Member: Oh, pastor, you seem to have forgotten the scriptures; I can do all things through Christ who strengthens me. Moreover, it’s not by might nor by any power but by the spirit.


6. FIGURE IT OUT.
A man went to the University for Development Studies (UDS) to be interviewed for admission. He found the question very difficult to answer. The professor showed him a bird with its body covered with cloth and asked him to look at the birds’ feet to figure it out.
The interviewer, having forgotten to ask the name of the interviewee when he arrived, now asked him his name while the man was seriously thinking of how to get the name of the bird.
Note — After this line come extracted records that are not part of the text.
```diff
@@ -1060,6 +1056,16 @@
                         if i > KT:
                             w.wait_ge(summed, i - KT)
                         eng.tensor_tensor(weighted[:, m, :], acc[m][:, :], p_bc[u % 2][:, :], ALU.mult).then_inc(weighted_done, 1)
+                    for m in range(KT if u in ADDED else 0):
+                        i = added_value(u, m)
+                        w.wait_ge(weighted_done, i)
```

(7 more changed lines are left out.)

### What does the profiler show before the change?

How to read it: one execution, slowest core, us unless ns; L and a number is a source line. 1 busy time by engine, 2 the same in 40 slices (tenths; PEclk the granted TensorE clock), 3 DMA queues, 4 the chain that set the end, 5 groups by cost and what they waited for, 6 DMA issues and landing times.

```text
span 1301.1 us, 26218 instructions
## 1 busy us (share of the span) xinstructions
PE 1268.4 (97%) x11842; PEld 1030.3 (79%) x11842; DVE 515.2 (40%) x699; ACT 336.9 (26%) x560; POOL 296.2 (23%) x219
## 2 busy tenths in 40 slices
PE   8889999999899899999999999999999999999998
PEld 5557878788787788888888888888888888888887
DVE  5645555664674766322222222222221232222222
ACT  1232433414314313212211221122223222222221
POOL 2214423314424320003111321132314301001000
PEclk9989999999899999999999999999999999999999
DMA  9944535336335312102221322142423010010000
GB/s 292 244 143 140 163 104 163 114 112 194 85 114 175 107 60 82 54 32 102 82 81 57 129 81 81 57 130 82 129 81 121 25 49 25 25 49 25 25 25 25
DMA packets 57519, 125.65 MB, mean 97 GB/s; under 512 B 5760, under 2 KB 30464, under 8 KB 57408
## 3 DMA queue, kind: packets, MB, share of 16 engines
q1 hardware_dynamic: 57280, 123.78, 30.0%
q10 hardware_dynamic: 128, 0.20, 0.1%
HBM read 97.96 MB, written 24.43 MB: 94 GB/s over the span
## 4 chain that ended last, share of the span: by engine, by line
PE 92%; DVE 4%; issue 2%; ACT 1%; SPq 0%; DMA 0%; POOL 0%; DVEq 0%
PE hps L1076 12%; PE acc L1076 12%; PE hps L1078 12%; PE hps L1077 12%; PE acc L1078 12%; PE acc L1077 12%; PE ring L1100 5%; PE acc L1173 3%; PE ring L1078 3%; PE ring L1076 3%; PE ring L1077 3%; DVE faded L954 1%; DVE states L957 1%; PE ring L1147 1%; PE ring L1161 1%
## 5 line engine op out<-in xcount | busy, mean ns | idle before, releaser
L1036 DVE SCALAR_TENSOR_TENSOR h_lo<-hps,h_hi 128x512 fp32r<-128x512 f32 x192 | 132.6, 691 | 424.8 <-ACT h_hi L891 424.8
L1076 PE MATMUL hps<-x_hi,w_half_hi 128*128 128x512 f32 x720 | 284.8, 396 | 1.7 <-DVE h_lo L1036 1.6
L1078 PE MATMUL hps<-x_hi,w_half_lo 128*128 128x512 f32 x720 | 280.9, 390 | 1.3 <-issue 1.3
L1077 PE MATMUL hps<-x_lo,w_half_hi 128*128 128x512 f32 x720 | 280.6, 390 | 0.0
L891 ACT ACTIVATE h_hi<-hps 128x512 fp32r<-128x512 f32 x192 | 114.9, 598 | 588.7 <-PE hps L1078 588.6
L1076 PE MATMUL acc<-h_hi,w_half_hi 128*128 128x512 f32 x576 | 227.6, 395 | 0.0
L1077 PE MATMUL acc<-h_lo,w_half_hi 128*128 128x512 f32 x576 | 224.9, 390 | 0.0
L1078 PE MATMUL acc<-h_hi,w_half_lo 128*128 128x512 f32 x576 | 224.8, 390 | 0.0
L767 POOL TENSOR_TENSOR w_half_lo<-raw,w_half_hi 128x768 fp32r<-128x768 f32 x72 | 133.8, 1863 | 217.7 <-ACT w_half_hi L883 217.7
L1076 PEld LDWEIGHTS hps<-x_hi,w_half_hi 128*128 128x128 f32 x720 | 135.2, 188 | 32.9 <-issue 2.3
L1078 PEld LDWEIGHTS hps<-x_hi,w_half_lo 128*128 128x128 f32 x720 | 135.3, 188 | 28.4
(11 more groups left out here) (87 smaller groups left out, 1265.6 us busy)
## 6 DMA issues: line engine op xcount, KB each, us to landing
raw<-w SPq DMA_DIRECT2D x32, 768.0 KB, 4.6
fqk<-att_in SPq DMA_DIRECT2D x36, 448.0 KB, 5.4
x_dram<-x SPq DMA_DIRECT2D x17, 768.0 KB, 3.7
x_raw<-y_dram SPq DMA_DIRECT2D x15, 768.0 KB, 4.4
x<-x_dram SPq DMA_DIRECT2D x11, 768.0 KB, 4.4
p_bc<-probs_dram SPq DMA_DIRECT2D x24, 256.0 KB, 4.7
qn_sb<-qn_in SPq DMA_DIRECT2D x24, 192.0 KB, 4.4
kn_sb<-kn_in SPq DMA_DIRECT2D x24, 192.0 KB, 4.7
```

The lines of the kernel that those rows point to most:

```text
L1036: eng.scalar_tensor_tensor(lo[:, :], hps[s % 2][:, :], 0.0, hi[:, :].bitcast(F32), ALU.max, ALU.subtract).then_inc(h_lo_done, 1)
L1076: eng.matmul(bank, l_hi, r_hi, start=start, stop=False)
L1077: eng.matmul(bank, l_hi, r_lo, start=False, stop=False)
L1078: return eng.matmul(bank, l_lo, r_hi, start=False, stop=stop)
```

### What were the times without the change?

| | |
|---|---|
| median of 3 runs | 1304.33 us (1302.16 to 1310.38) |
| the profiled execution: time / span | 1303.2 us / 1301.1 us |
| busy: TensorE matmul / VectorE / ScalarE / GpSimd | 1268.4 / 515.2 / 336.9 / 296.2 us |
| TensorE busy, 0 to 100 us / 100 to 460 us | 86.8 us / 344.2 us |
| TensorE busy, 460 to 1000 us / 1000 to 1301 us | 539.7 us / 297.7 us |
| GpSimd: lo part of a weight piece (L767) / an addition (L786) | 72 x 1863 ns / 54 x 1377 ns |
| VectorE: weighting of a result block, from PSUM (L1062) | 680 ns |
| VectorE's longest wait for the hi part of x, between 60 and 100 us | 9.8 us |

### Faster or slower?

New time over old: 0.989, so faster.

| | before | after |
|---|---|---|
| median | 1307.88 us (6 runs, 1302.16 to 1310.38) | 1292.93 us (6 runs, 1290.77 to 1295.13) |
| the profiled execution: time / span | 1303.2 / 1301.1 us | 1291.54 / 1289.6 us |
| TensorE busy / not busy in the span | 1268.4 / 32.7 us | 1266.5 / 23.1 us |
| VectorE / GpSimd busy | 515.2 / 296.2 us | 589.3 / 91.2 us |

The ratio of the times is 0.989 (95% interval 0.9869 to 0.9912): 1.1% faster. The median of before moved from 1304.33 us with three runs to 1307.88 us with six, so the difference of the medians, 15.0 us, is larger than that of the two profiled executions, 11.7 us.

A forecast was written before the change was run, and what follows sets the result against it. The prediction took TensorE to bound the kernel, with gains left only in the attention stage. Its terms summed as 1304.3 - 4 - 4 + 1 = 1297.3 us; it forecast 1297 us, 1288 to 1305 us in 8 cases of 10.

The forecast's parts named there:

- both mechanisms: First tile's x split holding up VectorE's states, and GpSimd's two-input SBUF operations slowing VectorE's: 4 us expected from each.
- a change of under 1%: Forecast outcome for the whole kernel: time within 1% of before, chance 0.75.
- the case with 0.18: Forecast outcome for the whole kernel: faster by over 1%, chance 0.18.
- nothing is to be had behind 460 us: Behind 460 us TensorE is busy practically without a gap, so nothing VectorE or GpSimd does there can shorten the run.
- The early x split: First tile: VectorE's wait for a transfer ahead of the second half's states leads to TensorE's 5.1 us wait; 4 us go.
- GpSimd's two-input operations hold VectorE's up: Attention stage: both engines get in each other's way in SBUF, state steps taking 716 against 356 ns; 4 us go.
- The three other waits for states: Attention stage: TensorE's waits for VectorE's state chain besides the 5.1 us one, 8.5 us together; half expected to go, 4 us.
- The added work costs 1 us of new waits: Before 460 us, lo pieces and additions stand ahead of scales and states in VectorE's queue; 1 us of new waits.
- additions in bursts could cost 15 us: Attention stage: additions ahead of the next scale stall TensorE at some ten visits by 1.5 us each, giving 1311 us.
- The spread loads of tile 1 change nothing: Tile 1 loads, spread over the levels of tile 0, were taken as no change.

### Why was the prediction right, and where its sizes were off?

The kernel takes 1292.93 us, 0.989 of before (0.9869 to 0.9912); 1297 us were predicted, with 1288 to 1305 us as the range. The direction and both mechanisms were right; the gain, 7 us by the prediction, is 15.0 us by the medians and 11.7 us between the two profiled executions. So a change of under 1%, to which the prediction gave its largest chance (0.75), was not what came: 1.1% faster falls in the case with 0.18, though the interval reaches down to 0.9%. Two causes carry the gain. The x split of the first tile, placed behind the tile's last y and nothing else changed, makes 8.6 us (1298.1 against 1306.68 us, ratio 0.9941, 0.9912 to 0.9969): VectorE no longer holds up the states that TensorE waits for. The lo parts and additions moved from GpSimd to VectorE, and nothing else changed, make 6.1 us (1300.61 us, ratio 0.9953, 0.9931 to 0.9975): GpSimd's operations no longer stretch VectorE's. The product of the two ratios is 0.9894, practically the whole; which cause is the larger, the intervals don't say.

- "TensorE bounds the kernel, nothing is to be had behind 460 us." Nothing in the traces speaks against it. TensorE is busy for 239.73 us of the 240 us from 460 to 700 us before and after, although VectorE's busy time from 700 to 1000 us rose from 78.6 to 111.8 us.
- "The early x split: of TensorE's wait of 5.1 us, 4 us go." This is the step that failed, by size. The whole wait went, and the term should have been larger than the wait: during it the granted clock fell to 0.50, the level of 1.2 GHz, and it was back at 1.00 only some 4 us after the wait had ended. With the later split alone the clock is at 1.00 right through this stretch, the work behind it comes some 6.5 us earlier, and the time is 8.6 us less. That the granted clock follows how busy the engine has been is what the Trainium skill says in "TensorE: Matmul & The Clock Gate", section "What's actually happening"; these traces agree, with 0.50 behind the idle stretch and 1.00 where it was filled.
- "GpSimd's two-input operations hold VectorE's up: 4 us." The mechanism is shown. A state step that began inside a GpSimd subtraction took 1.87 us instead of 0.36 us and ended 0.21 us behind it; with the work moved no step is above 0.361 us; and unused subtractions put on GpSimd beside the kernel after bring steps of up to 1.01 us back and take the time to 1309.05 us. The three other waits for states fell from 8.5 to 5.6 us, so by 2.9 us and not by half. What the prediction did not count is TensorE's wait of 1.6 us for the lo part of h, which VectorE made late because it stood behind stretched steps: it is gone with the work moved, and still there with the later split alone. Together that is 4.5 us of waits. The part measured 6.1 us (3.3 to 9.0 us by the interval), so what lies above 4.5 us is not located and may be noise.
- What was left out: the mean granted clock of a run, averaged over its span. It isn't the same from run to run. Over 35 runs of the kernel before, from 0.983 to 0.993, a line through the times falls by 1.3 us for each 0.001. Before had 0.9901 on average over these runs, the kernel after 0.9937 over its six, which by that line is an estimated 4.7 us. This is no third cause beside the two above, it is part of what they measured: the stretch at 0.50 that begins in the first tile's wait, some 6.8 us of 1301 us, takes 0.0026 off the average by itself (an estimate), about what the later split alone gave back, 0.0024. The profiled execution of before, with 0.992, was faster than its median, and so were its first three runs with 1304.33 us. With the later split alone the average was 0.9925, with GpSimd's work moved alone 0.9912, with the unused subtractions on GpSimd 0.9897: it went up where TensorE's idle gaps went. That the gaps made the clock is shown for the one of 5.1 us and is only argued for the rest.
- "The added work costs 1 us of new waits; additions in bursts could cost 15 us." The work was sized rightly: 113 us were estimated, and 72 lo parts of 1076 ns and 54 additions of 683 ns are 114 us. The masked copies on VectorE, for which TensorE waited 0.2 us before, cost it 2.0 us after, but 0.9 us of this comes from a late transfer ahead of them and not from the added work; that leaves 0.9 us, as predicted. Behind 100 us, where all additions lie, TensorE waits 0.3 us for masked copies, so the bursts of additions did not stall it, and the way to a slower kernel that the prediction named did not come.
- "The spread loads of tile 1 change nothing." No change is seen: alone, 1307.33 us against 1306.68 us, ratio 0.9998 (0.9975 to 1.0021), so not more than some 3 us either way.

In frustration, the interviewee asked the wicked professor to look at his feet and tell his name.


7. A DIALOGUE @ SCHOOL
A first year student met a third year student at a training college for the first time.
Senior: What is your name?
Junior: Thy servant’s name is Hayford Newman.
Senior: What is your mission here?
Junior: Thy servant seeketh training as teacher.
Senior: What work does your father do?
Junior: Thy servant’s father pastoreth a church.
Senior: No wonder you have total control over the typical Biblical (King James) English language.

8. KOO AND ATINGA
Koo and Atinga both hunters went on a hunting expedition, after a long time not even snails were spotted. On their way home, they saw a dead rat. Each felt shy to take it and so each planned secretly to come back for it when they depart at the junction leading to their respective homes. After departure, I was moving for a bit, they started running at top speed from different directions. At the place where the dead rat was they collided. This is what ensued between them.
Atinga: Koo na what you dey do for here?
Koo: It is because of the rat.
Atinga: Me too. Okay, let the oldest take the rat.
Koo: I was born on 11th September, 1900.
Atinga: Oh, that was the date my first born died.